Finanzierung der Wohngeldreform

Die Bundesregierung hat eine Wohngeldreform in die Wege geleitet, die Anfang 2023 greift. Statt 600 000 sollen künftig zwei Millionen Menschen von der Sozialleistung profitieren. Im Durchschnitt soll das Wohngeld zudem um 190 Euro angehoben werden. Außerdem soll es für alle Wohngeldbezieherinnen und -bezieher in diesem Jahr einen Heizkostenzuschuss geben. Bisher wird Wohngeld hälftig von Bund und Ländern finanziert. Nun, da der Kreis der Berechtigten erweitert wird, wollen die Länder, dass der Bund die Kosten allein übernimmt. "Der Bund möchte da viel machen, dann soll er es auch selber bezahlen", sagt NRW-Ministerpräsident Wüst.
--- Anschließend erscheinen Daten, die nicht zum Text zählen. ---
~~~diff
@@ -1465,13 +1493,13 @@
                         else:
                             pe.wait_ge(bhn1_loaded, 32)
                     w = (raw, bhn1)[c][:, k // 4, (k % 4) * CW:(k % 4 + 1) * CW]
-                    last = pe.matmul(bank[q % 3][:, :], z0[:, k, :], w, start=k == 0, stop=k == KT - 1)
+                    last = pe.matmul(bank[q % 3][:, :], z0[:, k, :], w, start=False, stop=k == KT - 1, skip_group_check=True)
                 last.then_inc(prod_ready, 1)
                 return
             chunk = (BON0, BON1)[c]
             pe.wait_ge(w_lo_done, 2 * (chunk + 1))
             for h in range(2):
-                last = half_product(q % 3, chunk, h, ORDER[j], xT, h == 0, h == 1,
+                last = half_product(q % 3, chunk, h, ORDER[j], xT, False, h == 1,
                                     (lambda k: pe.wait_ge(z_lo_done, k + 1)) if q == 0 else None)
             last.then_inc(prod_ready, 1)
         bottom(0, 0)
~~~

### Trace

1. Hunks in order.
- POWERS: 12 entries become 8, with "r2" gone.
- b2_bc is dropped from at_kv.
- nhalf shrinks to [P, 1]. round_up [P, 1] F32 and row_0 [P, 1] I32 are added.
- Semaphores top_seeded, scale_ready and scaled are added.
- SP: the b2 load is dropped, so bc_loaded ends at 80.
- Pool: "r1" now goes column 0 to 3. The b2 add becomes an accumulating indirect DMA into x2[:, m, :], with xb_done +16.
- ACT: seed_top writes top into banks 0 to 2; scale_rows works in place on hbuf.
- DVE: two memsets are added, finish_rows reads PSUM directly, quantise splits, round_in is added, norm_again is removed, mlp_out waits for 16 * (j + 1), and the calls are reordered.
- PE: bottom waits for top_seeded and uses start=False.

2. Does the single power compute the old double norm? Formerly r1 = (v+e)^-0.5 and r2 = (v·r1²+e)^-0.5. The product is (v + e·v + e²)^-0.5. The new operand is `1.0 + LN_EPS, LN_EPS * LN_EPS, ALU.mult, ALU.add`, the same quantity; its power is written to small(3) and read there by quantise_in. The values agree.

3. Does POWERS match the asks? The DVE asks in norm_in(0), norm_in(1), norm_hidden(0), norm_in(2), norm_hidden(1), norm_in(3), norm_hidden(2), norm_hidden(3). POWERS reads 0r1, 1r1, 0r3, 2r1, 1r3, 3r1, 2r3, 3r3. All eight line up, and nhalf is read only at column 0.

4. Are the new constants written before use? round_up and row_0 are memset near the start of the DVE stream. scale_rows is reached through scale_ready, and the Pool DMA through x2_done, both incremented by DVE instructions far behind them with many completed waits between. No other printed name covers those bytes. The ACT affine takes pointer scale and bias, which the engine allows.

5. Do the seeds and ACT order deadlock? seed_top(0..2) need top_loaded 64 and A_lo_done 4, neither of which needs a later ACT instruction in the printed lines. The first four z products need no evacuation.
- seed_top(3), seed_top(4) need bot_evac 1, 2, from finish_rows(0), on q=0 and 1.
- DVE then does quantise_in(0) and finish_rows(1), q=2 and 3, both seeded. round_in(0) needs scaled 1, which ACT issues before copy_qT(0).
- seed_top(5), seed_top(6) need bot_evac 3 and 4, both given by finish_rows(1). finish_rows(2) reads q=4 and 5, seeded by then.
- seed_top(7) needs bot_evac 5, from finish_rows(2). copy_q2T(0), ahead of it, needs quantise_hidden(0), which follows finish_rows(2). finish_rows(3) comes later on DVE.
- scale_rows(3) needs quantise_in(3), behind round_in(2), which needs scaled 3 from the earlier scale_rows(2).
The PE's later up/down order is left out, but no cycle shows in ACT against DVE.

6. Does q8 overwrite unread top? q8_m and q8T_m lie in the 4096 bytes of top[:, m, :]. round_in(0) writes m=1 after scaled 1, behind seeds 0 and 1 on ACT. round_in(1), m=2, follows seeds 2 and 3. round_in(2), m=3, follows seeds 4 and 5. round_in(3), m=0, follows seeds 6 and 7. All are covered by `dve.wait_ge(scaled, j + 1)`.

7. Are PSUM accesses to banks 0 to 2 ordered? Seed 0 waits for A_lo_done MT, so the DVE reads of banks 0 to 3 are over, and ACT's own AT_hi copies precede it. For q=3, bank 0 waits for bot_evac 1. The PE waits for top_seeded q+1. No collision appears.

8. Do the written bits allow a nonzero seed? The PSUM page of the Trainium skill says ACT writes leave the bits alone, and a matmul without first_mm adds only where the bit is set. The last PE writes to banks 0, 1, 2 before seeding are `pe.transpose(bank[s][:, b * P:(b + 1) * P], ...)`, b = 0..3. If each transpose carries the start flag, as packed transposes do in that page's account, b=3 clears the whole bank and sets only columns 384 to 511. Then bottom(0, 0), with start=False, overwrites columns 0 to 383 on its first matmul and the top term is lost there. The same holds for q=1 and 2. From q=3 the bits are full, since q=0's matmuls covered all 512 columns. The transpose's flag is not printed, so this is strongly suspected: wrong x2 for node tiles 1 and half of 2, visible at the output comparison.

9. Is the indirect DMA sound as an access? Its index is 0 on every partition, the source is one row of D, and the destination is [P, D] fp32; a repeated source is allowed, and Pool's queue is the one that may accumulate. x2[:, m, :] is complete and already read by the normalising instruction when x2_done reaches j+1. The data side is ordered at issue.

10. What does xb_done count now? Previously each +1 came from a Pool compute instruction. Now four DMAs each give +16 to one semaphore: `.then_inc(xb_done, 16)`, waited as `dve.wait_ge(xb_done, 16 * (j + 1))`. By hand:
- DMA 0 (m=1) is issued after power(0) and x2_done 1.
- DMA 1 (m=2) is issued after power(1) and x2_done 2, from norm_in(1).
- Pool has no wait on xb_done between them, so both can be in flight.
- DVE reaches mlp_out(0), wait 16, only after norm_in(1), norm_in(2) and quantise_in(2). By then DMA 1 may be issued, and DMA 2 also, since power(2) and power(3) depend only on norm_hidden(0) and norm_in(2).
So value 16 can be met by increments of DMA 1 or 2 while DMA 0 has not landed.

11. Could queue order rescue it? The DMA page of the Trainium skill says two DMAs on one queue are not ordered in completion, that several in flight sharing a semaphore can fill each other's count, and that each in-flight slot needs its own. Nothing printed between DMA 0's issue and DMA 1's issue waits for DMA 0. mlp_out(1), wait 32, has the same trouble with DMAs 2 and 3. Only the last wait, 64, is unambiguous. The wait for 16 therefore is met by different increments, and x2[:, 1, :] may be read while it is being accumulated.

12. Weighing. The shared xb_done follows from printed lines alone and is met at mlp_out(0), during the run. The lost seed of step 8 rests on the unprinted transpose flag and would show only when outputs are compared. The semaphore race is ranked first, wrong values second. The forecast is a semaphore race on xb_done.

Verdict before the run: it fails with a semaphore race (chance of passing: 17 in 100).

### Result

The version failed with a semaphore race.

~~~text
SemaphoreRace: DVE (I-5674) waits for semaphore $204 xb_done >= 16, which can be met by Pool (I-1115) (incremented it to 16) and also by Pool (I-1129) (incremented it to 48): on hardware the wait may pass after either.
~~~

Zusätzliche Entlastungen für Bürger und Betriebe

Die Länder fordern neben den 200 Milliarden Euro, die die Bundesregierung bereits zugesagt hat, zusätzliche Mittel. So soll es für die Industrie, kleinere und mittlere Unternehmen, Handwerk und Einzelhandel "zielgenaue Wirtschaftshilfen und Härtefallregelungen" geben. Betriebe sollen Steuerzahlungen und Vorauszahlungen an die Finanzämter gestundet bekommen. Mieterinnen und Mieter sollen vor Kündigung geschützt sein, wenn sie Nebenkosten und Miete nicht bezahlen können. Außerdem soll es zusätzliche Entlastungen für Pendler geben.

Hilfen für Krankenhäuser

Weil Klinken anders als andere Unternehmen nicht die Preise erhöhen können, treffen sie die exorbitant steigenden Energiekosten besonders. Daher fordern die Länder zusätzliche Hilfen des Bundes. Zwar hat Bundesgesundheitsminister Karl Lauterbach (SPD) pauschal zugesagt, dass er es nicht zulassen werde, dass Kliniken wegen zu hoher Energiekosten schließen müssen, aber noch ist unklar, inwiefern sich der Bund an den Mehrkosten beteiligt.